# DATA
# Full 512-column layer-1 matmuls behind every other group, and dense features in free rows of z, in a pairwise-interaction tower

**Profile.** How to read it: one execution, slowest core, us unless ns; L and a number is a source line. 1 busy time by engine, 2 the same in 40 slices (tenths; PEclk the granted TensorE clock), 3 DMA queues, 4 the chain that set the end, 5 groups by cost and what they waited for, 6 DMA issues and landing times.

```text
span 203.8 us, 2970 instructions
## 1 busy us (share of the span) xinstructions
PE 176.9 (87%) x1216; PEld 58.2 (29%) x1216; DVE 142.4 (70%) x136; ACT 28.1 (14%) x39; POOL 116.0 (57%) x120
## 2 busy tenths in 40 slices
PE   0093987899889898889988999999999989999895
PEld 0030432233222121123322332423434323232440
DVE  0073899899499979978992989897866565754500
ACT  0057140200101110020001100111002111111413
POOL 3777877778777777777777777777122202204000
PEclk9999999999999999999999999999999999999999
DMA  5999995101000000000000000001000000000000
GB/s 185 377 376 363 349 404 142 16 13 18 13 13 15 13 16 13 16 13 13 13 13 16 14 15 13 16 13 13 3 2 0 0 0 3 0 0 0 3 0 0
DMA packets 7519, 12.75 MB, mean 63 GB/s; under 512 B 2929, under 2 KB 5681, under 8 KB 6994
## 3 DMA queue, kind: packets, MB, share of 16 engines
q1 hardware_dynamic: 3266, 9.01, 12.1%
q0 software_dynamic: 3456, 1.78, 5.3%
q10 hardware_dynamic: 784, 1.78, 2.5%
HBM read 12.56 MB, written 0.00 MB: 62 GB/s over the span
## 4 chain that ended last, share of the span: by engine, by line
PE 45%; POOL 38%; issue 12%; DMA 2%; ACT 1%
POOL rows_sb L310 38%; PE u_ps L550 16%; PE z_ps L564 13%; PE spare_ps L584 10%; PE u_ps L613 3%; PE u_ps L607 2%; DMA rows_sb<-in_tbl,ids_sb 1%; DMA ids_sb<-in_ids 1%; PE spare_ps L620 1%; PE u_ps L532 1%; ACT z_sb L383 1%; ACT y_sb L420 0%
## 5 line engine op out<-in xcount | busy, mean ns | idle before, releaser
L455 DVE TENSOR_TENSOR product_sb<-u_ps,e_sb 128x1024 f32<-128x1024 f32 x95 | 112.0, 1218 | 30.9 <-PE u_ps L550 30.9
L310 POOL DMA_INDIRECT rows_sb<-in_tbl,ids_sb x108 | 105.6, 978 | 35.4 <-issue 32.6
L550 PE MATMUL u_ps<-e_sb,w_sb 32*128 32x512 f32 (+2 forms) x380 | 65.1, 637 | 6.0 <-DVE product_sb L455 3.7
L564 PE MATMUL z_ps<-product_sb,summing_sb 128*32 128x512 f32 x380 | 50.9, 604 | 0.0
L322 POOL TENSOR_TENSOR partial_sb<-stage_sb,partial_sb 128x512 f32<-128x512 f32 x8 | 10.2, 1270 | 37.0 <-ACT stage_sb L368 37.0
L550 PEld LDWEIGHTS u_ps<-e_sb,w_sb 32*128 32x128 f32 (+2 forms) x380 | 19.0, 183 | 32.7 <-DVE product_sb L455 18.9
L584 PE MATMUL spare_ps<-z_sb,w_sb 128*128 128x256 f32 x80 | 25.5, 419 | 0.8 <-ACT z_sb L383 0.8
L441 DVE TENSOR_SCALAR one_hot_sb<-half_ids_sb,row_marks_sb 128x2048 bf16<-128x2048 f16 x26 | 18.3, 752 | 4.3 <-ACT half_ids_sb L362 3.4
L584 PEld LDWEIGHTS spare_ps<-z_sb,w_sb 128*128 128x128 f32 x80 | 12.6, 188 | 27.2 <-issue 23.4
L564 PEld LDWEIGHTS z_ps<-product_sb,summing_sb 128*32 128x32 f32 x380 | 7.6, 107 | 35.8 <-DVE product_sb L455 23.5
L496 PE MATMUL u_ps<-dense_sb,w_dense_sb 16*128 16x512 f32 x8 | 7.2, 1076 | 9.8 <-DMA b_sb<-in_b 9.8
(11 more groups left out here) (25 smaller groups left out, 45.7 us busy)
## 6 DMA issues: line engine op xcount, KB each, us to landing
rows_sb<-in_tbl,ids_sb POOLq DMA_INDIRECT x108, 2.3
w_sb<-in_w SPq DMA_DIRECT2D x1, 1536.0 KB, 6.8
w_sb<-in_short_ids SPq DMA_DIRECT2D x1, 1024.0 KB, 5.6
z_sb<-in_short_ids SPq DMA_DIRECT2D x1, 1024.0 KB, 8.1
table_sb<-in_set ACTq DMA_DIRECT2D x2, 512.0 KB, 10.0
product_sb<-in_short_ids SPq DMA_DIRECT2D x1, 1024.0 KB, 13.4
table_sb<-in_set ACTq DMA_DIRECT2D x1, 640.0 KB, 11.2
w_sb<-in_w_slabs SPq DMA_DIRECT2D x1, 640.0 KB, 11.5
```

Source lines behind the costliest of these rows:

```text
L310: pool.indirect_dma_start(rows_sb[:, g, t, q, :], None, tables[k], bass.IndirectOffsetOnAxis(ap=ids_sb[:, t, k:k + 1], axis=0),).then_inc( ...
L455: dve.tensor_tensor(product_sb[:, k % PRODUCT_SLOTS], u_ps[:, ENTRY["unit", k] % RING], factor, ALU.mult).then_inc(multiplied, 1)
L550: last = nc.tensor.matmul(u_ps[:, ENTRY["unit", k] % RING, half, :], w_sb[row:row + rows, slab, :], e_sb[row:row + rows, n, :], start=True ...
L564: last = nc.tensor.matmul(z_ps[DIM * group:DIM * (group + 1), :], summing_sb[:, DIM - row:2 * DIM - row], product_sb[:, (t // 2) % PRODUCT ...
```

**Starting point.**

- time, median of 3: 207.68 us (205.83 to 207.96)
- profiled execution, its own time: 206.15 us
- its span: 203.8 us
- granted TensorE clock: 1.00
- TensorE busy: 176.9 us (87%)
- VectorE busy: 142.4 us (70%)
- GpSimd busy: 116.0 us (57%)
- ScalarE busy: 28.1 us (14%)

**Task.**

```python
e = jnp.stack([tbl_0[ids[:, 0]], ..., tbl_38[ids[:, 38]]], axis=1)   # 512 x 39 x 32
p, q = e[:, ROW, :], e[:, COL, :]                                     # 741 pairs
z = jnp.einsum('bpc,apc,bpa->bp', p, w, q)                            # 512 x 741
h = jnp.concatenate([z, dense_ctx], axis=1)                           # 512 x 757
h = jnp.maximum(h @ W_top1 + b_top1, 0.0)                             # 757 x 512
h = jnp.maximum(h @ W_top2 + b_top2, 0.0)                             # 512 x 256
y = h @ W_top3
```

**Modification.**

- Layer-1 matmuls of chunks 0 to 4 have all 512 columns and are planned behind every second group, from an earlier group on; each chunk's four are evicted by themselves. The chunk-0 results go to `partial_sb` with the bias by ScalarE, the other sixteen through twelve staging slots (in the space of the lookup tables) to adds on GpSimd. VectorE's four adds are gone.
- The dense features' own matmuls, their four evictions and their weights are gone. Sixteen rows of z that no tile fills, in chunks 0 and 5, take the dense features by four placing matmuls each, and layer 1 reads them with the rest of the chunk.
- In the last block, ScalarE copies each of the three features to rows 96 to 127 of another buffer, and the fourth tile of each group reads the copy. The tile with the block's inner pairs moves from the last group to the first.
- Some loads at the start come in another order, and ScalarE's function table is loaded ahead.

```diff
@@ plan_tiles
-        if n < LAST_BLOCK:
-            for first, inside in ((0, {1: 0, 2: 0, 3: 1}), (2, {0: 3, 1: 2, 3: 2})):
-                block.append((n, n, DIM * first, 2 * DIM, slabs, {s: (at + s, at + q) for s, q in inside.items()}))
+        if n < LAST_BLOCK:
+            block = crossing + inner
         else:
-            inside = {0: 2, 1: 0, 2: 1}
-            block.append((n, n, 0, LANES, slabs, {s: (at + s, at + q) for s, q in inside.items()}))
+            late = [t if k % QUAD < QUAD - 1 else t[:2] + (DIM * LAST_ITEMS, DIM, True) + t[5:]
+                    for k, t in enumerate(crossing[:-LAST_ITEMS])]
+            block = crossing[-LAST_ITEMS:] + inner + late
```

# WHAT TO DO
Since only lines holding the word "True" matter, count them in the data above and report the number alone.

# WRITTEN REPLY
2